__INSTRUCTIONS FOR THE TASK__:
Go over the data below line by line, and state how many lines contain the string "Timeline". Give the number only.

Dataset excerpts
------

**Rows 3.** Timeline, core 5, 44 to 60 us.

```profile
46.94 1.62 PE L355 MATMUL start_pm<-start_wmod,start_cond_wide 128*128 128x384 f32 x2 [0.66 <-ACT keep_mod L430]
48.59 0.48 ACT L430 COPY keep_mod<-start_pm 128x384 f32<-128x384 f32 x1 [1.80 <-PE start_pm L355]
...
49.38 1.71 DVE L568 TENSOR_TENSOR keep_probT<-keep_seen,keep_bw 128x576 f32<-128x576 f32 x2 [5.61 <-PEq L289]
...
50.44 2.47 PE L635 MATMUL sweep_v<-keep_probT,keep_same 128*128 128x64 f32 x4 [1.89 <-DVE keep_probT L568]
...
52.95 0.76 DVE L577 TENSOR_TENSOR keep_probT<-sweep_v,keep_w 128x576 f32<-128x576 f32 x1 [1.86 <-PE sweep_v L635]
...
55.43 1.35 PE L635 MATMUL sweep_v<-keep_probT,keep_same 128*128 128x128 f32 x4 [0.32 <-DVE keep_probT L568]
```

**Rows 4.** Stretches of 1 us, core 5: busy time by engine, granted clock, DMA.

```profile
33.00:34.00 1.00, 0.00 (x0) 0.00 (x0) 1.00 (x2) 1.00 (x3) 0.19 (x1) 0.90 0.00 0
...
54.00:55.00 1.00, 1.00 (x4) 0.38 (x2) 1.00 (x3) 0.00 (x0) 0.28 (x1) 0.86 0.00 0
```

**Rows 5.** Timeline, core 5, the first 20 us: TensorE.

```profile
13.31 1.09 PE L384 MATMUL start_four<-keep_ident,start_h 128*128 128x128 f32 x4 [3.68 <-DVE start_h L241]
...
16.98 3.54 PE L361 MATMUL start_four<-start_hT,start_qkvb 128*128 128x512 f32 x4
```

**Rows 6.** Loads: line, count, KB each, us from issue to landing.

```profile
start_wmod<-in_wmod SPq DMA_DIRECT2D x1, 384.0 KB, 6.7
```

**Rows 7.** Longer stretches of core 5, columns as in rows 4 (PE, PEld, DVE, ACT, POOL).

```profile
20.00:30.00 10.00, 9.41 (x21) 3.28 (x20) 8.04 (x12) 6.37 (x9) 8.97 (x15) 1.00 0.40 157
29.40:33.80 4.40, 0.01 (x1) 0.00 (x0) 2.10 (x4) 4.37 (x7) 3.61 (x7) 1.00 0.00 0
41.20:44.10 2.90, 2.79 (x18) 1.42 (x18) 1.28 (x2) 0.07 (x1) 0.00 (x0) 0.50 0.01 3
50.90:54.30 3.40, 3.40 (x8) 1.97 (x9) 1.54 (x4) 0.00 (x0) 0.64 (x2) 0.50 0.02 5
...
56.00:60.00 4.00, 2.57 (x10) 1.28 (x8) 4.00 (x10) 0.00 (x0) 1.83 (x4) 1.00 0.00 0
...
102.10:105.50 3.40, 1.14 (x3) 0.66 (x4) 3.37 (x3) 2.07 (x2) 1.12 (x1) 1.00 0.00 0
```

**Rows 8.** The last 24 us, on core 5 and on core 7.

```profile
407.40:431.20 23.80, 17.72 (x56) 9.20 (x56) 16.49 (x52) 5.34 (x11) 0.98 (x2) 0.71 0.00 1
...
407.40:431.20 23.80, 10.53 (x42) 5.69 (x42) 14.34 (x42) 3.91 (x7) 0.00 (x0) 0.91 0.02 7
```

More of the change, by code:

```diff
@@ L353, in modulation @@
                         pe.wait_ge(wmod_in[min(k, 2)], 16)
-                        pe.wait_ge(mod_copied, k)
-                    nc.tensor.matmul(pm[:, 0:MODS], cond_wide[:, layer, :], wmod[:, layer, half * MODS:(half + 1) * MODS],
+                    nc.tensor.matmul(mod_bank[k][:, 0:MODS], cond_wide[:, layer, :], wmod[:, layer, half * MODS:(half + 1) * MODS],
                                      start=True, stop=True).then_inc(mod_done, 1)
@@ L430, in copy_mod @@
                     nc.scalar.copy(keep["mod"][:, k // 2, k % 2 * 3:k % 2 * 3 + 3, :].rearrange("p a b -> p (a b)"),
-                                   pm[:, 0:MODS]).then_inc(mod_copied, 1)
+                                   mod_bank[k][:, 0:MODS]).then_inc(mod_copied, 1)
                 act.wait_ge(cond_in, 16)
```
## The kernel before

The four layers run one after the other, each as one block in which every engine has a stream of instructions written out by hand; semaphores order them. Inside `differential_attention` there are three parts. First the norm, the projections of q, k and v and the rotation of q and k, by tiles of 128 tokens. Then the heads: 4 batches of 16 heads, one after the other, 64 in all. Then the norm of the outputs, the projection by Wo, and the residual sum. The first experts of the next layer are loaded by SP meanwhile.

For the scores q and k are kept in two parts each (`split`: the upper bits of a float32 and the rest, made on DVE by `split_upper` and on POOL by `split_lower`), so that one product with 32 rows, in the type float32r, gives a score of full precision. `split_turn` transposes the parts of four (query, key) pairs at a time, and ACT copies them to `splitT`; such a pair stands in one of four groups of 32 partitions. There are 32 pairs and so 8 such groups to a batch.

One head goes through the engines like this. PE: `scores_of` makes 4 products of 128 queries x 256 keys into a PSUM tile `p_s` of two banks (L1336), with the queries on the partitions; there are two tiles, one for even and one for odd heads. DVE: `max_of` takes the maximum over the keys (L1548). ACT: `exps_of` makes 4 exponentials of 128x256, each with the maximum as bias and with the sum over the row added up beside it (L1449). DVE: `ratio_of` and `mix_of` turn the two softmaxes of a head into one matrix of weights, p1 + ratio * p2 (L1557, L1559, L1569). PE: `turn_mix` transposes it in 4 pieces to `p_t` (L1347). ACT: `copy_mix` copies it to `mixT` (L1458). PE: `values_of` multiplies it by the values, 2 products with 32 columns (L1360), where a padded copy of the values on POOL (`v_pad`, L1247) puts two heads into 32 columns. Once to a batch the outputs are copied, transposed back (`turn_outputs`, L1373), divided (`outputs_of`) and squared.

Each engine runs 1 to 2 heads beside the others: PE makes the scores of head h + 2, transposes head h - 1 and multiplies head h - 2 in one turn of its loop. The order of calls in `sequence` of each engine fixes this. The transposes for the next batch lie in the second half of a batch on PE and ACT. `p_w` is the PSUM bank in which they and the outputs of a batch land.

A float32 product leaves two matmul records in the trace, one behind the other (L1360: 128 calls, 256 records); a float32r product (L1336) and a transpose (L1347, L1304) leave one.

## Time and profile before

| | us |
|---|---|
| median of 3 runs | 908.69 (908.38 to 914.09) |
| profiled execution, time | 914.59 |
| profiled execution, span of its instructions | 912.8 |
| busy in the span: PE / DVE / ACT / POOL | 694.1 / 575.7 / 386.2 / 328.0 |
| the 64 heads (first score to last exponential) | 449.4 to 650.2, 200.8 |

------

__EXPECTED OUTPUT__:
2